One thing about the Outer Banks, at least the more northern part, is that it was way more developed with more people than I thought going in. I was worried when I was driving there that I'd need to stop off and get any supplies I needed before getting to the Outer Banks and was surprised when I saw so many malls and restaurants, and tons of souvenir shops. As I had said before I visited a Publix grocery store and now wish we had one on Cape Cod, it's like Market Basket and Whole Foods had a baby.
Seeing that NC-12, the road which travels down the Cape Hatteras Seashore, was closed for most of the day due to sand and water from the recent storms this meant I had to wait and take my time enjoying the sites on the Outer Banks. Gee, what a shame. Right after breakfast I crossed the street to the Wright Brothers Memorial. At the top of the 100-foot tall Big Kill Devil Hill is a monument to the brothers and their first flight. I met a man named Steve from Ohio up there and we took photos for each other, nice guy. There was also a memorial to the moment of the first flight, along with the markers denoting the flight attempt and stats about it located on the field below the hill.
|The monument on Big Kill Devil Hill and the marker where the first flight ended.|
Next was a little side track to Roanoke Island. It was here that the first attempt at an English colony in America happened in 1587. The first English child born in America was Virginia Dare born to this group, the highway that runs much of the Outer Banks is named for her, as is Dare County itself. The colony vanished and it is still one of America's greatest unsolved mysteries. Archaeologists found and reconstructed an earthen fort but have yet to find the remains of the actual fort where the 115 settlers would have lived. Every summer they do a play at the outdoor waterfront theater about this colony.
It was about 1pm by this point and I decided to go over the the entrance to Cape Hatteras National Seashore and check if maybe they had opened the road early. By luck they had, although with a warning that they were still working on it so beware sand and water. I knew it was quite a hike from the entrance south to Cape Hatteras Light, but once you're on the road it seems to go on forever. It is nearly 50 miles on a beach road, with only pockets of civilization, before reaching the lighthouse.
I missed the entrance to Bodie Island Light on the way out, that one is only 6 miles or so from the entrance, but that would be to my benefit later. They weren't kidding about the road conditions either. Only a few miles out were front-end loaders removing buckets of sand, so the long trip was made longer when I had to slow down or stop. One fun little side note is the Bonner Bridge which crosses the Oregon Inlet about 10 miles south of the entrance, both times I drove it there was a flock of pelicans hovering just above my car. I didn't hit any but the bridge at the top was littered with dead pelicans.

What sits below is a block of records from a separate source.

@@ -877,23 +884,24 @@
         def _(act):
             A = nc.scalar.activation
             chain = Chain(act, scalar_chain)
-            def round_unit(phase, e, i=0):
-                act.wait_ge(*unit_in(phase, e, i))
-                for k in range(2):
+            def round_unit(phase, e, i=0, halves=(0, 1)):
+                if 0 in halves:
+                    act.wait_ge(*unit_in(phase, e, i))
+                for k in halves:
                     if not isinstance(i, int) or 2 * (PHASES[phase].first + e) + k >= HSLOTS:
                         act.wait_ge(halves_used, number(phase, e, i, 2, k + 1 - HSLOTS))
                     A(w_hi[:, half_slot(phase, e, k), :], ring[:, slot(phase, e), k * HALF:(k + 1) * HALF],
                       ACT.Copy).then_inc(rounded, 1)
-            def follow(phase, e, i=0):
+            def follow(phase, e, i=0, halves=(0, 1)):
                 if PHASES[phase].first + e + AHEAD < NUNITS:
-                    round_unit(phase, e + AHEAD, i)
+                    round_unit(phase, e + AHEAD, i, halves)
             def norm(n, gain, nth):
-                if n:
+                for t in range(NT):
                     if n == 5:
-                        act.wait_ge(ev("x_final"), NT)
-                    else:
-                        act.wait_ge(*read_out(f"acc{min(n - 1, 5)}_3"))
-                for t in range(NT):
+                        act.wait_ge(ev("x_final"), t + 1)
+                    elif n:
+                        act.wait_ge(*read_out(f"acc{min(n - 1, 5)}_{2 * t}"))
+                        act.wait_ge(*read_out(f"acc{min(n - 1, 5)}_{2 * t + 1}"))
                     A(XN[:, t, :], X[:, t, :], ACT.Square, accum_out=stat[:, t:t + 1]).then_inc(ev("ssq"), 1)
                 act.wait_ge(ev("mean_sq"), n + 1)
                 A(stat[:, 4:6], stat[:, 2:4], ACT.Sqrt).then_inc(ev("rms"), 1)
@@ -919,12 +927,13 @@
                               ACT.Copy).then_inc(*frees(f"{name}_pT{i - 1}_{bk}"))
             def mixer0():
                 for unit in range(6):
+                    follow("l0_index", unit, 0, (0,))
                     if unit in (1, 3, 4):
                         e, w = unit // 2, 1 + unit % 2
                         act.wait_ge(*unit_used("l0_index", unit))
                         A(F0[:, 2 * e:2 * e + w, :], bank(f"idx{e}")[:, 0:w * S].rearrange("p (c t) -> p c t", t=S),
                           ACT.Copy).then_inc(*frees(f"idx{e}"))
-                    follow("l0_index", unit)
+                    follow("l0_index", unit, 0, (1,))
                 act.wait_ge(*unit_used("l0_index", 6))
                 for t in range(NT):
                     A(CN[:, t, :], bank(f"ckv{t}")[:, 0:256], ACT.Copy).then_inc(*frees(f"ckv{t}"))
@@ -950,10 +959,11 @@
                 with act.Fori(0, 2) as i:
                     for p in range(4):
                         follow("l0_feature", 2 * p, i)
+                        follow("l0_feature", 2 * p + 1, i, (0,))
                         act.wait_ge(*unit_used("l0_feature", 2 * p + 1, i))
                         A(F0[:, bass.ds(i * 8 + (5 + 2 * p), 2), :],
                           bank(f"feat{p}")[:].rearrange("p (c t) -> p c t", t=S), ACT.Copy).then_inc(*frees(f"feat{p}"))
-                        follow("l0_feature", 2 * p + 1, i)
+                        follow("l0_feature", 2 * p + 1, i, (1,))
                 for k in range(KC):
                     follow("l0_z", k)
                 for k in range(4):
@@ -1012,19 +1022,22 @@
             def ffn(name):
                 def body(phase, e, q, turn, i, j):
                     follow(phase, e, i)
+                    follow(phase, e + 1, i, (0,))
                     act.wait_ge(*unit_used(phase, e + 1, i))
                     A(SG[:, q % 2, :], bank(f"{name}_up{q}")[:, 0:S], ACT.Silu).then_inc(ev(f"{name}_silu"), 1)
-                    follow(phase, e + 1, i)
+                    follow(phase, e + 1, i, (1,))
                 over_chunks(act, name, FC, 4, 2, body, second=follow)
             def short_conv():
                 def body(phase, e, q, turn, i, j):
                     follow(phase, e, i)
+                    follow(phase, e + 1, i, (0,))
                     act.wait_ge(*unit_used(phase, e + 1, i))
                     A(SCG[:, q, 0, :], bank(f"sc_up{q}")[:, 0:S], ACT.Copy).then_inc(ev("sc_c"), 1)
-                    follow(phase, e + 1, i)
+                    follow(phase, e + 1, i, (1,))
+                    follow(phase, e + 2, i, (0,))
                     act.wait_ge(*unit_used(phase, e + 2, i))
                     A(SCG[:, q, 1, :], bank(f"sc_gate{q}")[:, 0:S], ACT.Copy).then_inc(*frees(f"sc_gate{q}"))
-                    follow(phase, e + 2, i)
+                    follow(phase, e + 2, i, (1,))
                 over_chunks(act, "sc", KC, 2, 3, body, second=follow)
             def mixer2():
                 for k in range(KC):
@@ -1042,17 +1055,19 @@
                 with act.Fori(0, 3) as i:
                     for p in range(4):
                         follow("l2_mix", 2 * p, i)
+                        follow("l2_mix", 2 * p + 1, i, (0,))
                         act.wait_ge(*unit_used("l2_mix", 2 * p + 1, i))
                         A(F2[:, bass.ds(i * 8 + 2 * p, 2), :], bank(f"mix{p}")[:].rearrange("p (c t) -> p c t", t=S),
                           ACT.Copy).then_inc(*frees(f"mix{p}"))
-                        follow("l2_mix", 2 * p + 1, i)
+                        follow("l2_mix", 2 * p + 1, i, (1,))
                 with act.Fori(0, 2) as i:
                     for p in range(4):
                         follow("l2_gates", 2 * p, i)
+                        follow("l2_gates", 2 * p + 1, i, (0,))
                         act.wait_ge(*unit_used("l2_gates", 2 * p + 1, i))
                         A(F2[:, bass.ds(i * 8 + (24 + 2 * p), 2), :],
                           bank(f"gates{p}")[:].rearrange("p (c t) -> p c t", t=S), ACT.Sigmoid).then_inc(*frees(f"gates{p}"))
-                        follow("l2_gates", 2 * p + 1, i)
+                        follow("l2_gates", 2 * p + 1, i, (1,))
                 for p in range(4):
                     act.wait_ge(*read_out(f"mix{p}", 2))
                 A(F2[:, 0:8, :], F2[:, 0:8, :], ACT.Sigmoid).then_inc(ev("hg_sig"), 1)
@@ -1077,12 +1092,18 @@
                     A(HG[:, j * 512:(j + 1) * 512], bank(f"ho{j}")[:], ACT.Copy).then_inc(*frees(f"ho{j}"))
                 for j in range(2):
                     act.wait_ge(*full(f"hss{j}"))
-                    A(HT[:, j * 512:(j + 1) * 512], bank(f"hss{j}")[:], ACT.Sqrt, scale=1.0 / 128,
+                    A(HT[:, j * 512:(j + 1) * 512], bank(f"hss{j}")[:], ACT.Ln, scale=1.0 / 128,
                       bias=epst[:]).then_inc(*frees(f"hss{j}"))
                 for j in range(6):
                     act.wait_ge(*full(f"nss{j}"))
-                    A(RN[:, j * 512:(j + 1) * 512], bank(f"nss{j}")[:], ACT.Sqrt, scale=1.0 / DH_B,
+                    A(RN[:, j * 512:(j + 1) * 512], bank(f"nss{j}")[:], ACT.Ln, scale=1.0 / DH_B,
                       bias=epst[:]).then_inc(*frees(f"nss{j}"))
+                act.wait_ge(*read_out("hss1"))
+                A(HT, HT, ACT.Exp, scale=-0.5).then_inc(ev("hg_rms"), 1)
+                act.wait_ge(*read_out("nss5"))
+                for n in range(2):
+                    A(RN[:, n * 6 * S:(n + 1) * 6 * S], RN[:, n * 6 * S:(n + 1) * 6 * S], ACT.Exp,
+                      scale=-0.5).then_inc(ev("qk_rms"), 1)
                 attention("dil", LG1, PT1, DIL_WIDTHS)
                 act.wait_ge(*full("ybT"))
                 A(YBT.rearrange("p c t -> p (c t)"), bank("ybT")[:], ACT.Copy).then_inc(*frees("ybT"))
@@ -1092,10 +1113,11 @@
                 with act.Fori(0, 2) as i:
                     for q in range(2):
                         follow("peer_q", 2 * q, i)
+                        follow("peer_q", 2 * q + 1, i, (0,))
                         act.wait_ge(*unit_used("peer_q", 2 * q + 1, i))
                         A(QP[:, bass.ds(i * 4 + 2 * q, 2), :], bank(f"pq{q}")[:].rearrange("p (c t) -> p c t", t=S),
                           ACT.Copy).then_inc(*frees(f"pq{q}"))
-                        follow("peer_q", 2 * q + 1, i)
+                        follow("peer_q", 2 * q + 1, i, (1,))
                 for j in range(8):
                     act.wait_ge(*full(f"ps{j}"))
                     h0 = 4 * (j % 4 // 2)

It took about an hour to reach Cape Hatteras Lighthouse. At 210-feet tall I could see it from a mile away. The black and white candy cane striped structure is one of the most well known lighthouses in the world. This was the southern most point of my journey. It was the top site for me on my road trip, I'd wanted to visit it for years and it's matched only by West Quoddy Head Light as my favorite I've seen. I tried to soak it all in, shoot as many photos and videos as I could but also be in the moment there. I had one more spot to see before beginning the long trek north, this time I plugged Bodie Island Light into my GPS.

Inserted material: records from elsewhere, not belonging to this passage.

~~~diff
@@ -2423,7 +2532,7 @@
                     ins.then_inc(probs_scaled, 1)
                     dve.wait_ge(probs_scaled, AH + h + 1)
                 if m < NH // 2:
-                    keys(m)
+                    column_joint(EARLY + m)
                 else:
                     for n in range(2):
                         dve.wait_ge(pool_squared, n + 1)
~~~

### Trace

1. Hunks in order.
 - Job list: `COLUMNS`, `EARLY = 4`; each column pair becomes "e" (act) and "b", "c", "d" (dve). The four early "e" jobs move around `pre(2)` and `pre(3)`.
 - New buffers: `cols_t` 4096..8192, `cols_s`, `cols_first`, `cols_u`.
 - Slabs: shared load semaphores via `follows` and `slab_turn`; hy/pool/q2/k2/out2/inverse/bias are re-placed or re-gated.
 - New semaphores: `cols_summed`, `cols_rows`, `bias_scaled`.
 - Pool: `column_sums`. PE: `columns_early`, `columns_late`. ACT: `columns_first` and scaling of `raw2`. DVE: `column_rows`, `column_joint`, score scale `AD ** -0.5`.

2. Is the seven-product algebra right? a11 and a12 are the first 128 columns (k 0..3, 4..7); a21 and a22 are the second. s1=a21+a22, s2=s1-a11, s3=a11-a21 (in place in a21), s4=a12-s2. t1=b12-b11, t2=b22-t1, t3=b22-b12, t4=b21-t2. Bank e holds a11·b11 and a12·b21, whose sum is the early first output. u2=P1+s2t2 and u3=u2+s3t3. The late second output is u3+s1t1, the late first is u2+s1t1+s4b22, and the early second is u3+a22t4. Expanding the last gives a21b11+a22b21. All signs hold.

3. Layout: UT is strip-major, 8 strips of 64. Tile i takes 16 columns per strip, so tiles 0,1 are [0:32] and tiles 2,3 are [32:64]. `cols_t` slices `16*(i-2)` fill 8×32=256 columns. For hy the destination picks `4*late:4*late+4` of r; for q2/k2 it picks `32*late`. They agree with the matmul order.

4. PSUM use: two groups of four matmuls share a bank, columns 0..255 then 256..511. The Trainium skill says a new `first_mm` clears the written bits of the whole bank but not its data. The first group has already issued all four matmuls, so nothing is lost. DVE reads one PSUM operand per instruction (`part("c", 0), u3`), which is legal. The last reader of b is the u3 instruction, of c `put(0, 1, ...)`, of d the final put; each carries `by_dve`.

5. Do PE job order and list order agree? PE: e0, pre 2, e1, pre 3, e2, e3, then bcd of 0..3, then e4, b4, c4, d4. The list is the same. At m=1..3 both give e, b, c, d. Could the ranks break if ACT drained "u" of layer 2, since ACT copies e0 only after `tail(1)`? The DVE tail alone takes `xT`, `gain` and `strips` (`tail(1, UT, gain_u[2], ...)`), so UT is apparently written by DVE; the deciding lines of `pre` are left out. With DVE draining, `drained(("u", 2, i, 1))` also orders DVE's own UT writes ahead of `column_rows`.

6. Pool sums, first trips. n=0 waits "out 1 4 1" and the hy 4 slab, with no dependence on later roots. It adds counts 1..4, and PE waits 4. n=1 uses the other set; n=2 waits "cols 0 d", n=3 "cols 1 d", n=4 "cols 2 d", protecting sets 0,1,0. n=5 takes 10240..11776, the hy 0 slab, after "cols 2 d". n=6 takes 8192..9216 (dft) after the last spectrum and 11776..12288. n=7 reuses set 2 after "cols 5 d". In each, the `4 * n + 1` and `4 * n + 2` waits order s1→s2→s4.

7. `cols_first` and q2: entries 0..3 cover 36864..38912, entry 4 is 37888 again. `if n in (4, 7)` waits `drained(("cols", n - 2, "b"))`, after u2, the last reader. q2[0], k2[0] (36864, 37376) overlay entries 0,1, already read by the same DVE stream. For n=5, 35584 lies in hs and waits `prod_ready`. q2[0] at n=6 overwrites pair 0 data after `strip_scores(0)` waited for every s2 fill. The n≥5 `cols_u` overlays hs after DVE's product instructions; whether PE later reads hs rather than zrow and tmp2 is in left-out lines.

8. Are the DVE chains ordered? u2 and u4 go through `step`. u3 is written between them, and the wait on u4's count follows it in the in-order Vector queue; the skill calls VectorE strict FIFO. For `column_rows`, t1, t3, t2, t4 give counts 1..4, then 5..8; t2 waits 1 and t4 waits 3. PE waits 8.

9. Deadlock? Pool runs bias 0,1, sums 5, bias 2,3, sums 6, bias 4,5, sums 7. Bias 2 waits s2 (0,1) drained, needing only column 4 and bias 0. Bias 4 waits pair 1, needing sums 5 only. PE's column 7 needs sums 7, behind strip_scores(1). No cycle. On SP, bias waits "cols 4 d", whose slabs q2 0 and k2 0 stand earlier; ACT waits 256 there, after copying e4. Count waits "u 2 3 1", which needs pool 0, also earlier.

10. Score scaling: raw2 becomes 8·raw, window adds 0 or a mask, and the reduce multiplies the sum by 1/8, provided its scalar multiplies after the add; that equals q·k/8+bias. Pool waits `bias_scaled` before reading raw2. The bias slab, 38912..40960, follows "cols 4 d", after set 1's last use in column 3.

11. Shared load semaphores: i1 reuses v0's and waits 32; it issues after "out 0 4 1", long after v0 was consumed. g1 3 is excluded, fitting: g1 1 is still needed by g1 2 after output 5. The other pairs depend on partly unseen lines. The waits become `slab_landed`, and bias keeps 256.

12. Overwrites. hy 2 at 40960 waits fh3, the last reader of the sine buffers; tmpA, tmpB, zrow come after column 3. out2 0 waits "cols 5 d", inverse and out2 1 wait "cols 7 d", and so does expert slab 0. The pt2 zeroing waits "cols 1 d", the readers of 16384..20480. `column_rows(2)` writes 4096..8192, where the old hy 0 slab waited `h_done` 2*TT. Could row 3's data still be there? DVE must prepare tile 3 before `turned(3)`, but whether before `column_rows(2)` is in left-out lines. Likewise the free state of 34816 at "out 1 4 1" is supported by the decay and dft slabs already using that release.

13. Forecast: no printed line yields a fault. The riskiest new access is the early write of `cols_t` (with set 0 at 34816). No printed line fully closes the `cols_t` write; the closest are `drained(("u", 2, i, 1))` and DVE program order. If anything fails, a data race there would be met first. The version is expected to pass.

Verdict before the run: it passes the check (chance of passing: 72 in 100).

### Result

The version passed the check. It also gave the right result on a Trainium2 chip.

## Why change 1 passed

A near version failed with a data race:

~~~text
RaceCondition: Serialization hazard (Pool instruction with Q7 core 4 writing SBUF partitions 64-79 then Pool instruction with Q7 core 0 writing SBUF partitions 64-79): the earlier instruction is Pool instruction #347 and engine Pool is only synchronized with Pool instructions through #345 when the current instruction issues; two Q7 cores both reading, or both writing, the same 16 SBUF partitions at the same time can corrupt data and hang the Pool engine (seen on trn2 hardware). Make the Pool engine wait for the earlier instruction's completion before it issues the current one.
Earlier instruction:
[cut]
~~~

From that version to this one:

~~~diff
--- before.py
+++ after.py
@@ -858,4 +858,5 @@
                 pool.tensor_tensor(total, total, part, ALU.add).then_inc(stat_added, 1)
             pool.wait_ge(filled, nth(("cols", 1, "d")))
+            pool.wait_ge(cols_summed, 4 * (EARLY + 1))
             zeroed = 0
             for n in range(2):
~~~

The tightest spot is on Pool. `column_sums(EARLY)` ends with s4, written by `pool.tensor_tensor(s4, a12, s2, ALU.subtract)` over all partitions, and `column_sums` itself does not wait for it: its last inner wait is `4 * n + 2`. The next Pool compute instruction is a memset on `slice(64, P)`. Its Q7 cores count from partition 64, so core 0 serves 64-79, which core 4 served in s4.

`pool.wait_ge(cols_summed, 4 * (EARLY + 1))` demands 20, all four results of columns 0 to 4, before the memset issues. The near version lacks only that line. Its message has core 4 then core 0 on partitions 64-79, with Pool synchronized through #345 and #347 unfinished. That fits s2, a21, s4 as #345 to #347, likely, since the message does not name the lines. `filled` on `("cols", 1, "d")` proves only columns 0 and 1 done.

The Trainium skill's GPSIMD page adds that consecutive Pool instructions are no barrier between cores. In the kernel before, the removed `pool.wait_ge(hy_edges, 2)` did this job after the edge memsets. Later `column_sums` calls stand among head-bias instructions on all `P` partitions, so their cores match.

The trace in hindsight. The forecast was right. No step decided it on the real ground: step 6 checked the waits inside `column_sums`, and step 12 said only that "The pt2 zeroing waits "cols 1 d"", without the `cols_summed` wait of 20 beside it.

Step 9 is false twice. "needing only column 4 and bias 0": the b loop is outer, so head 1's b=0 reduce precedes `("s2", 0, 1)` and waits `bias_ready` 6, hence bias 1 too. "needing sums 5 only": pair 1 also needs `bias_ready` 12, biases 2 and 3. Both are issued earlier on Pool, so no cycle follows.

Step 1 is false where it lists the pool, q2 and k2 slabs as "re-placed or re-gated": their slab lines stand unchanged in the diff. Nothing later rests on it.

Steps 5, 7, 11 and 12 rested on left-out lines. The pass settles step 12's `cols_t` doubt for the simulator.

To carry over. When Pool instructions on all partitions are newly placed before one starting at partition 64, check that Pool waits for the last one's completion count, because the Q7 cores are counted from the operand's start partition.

|Cape Hatteras Lighthouse, reaching higher than the sun.|
|Sunset at Bodie Island Lighthouse|
The sunset was amazing but once it was done I knew I had to get to driving. From Cape Hatteras it was just under 14 hours back to Cape Cod. I figured the more I drove Wednesday night the less I'd have to do Thursday. Along the way I got to drive through the Chesapeake Bay Bridge-Tunnel. It is 17-miles of bridges and tunnels and also cost $14 in tolls to cross. By the time I made it across I was ready to stop of the night. The Eastern Shore of Virginia is more along the lines of what I thought the Outer Banks would be, desolate and sparsely populated. I managed to find an ok hotel in the town of Onley, not as good as my Outer Banks hotel but whatever.
So Thursday begins the long trek home, it is over 9 hours, with a few stops along the way still to see. When I pull back into my driveway I expect to have put about 2,200 miles on my car. Nearly 400 were put on it Wednesday but the experiences are worth the highway hypnosis.